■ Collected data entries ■
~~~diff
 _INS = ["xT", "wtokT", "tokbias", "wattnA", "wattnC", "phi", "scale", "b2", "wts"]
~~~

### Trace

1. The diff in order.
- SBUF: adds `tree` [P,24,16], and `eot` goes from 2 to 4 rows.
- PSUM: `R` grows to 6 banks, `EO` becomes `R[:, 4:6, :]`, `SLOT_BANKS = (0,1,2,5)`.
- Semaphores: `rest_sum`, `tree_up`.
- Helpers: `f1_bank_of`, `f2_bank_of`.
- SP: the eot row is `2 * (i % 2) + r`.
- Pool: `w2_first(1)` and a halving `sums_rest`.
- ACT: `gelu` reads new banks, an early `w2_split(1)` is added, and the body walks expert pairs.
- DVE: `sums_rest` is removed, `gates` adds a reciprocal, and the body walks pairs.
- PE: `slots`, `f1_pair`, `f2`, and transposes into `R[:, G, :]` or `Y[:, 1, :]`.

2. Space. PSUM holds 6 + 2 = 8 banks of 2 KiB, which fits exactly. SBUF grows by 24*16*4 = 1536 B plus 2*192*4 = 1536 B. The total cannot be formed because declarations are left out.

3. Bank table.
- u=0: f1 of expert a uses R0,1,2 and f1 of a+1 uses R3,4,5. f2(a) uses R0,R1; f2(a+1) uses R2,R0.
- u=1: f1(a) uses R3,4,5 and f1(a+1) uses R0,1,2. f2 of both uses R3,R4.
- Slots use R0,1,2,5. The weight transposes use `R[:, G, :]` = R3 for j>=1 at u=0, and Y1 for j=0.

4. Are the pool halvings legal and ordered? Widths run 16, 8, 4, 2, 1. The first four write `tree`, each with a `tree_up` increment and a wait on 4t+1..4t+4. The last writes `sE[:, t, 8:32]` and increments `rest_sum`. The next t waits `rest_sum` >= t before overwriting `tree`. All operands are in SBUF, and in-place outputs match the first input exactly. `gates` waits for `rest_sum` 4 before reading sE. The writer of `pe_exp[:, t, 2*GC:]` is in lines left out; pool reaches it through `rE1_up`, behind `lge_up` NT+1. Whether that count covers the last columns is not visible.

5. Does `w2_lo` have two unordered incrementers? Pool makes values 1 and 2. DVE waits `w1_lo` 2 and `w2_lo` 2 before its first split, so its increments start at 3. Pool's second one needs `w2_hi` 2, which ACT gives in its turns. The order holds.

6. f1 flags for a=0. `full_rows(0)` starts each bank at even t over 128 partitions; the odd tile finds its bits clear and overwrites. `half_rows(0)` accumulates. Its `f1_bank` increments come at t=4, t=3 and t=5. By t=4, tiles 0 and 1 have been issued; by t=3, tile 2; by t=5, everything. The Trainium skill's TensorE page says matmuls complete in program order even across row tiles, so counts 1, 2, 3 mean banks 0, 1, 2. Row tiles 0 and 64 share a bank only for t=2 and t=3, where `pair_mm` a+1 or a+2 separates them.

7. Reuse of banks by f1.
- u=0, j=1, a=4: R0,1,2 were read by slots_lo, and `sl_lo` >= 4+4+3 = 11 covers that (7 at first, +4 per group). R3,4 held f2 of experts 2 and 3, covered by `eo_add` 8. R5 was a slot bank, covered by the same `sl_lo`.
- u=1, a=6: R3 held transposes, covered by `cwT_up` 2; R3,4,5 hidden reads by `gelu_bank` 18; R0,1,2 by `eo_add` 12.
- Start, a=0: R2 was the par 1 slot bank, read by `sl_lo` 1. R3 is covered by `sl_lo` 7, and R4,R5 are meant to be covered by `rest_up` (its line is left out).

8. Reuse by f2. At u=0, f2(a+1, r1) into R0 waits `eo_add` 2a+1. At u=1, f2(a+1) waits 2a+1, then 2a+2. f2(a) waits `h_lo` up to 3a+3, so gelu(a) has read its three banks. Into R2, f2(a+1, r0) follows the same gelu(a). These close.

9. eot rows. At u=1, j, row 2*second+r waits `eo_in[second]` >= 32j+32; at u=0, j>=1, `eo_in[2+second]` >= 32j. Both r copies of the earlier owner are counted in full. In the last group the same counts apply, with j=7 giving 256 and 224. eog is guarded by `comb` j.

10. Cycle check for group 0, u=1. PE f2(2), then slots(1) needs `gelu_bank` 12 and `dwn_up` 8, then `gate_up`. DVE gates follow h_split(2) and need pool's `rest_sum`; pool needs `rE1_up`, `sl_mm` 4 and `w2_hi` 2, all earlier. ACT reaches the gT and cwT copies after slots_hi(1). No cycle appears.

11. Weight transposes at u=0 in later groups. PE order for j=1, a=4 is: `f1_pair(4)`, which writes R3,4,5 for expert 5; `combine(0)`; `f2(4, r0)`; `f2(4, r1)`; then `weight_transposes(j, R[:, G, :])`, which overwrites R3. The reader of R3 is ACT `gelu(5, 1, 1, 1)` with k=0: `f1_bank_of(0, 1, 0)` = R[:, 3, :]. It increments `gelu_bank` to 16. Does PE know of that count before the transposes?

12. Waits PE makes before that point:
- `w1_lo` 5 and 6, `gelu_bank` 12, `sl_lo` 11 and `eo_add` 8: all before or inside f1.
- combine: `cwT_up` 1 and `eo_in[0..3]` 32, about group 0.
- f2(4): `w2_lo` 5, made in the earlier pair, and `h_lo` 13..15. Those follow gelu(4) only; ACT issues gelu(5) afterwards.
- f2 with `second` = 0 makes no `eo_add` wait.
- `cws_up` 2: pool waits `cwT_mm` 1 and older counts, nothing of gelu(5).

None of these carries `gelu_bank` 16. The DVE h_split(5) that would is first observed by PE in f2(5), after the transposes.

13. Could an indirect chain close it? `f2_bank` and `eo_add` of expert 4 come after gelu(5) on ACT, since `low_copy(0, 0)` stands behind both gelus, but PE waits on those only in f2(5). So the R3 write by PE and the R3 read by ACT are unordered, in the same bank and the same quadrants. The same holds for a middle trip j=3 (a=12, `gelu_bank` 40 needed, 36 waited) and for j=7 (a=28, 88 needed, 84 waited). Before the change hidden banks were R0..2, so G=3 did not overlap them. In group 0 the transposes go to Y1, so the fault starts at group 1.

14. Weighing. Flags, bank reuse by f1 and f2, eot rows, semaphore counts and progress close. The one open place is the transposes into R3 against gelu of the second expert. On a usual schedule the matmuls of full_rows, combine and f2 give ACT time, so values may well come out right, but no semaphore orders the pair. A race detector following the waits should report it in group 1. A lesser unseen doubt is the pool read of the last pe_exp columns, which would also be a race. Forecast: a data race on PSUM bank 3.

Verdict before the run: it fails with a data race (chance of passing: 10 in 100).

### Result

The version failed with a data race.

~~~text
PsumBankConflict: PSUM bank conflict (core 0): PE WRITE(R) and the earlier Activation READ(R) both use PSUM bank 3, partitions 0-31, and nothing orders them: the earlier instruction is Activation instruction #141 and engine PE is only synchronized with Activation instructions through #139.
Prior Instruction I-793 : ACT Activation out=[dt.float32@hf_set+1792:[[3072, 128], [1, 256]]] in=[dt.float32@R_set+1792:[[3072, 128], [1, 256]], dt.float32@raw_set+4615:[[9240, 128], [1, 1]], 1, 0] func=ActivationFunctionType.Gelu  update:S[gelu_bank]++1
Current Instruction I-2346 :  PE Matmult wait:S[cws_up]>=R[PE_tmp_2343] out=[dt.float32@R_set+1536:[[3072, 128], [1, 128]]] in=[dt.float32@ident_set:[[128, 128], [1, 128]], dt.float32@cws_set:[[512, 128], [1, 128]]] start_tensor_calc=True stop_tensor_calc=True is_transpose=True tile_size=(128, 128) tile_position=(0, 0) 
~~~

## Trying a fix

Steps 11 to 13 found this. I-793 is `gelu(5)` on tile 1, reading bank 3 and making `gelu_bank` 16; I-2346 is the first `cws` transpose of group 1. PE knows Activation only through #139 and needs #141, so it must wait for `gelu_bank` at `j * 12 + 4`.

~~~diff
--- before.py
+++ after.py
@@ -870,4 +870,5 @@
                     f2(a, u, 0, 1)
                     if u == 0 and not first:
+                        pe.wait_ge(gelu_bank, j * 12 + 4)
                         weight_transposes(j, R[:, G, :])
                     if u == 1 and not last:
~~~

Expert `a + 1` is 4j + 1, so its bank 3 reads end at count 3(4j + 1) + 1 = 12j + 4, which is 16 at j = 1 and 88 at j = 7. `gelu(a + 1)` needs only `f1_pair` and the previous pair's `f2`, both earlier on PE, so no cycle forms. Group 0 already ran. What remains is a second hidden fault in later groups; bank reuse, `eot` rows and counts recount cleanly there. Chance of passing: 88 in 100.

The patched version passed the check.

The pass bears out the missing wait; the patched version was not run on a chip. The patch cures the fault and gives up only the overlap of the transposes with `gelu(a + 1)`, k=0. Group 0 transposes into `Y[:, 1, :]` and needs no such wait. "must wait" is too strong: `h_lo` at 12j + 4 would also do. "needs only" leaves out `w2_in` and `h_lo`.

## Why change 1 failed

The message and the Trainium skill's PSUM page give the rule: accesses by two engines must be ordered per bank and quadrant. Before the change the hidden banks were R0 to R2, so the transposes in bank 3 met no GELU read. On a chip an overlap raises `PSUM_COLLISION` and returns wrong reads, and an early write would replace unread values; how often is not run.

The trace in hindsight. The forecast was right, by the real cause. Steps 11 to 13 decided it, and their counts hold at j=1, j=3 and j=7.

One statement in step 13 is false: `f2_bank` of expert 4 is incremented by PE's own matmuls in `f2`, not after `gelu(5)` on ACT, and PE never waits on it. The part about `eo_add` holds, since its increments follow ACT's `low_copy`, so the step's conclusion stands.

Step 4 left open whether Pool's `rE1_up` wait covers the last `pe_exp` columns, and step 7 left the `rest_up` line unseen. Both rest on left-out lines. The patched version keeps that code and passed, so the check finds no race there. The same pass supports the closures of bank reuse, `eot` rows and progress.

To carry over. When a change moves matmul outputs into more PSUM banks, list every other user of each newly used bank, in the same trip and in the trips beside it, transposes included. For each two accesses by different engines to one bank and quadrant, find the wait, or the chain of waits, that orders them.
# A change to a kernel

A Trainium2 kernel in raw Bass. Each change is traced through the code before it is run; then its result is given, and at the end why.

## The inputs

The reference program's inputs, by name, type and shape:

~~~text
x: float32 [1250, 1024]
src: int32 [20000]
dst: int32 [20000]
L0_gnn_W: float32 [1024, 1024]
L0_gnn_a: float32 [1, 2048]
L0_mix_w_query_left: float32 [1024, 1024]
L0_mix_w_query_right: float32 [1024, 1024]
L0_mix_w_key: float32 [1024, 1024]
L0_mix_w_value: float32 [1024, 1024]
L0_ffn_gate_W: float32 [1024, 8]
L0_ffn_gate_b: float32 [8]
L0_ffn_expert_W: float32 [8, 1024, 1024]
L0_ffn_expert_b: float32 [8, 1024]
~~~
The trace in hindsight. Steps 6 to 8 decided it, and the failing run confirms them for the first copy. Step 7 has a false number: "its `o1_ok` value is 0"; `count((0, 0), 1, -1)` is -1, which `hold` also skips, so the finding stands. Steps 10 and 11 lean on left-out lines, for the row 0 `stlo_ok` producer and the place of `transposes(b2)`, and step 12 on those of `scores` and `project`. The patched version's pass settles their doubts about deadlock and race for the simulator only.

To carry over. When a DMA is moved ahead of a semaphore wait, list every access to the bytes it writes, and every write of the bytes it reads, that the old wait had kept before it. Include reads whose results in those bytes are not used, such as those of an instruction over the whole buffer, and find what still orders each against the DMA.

■ Your instructions ■
Every line above from the line with "- u=0, j=1, a=4: R0,1,2" to the line with "9. eot rows.", both included, must be reproduced exactly, and no other line may appear.

■ Result of this exercise ■
- u=0, j=1, a=4: R0,1,2 were read by slots_lo, and `sl_lo` >= 4+4+3 = 11 covers that (7 at first, +4 per group). R3,4 held f2 of experts 2 and 3, covered by `eo_add` 8. R5 was a slot bank, covered by the same `sl_lo`.
- u=1, a=6: R3 held transposes, covered by `cwT_up` 2; R3,4,5 hidden reads by `gelu_bank` 18; R0,1,2 by `eo_add` 12.
- Start, a=0: R2 was the par 1 slot bank, read by `sl_lo` 1. R3 is covered by `sl_lo` 7, and R4,R5 are meant to be covered by `rest_up` (its line is left out).

8. Reuse by f2. At u=0, f2(a+1, r1) into R0 waits `eo_add` 2a+1. At u=1, f2(a+1) waits 2a+1, then 2a+2. f2(a) waits `h_lo` up to 3a+3, so gelu(a) has read its three banks. Into R2, f2(a+1, r0) follows the same gelu(a). These close.

9. eot rows. At u=1, j, row 2*second+r waits `eo_in[second]` >= 32j+32; at u=0, j>=1, `eo_in[2+second]` >= 32j. Both r copies of the earlier owner are counted in full. In the last group the same counts apply, with j=7 giving 256 and 224. eog is guarded by `comb` j.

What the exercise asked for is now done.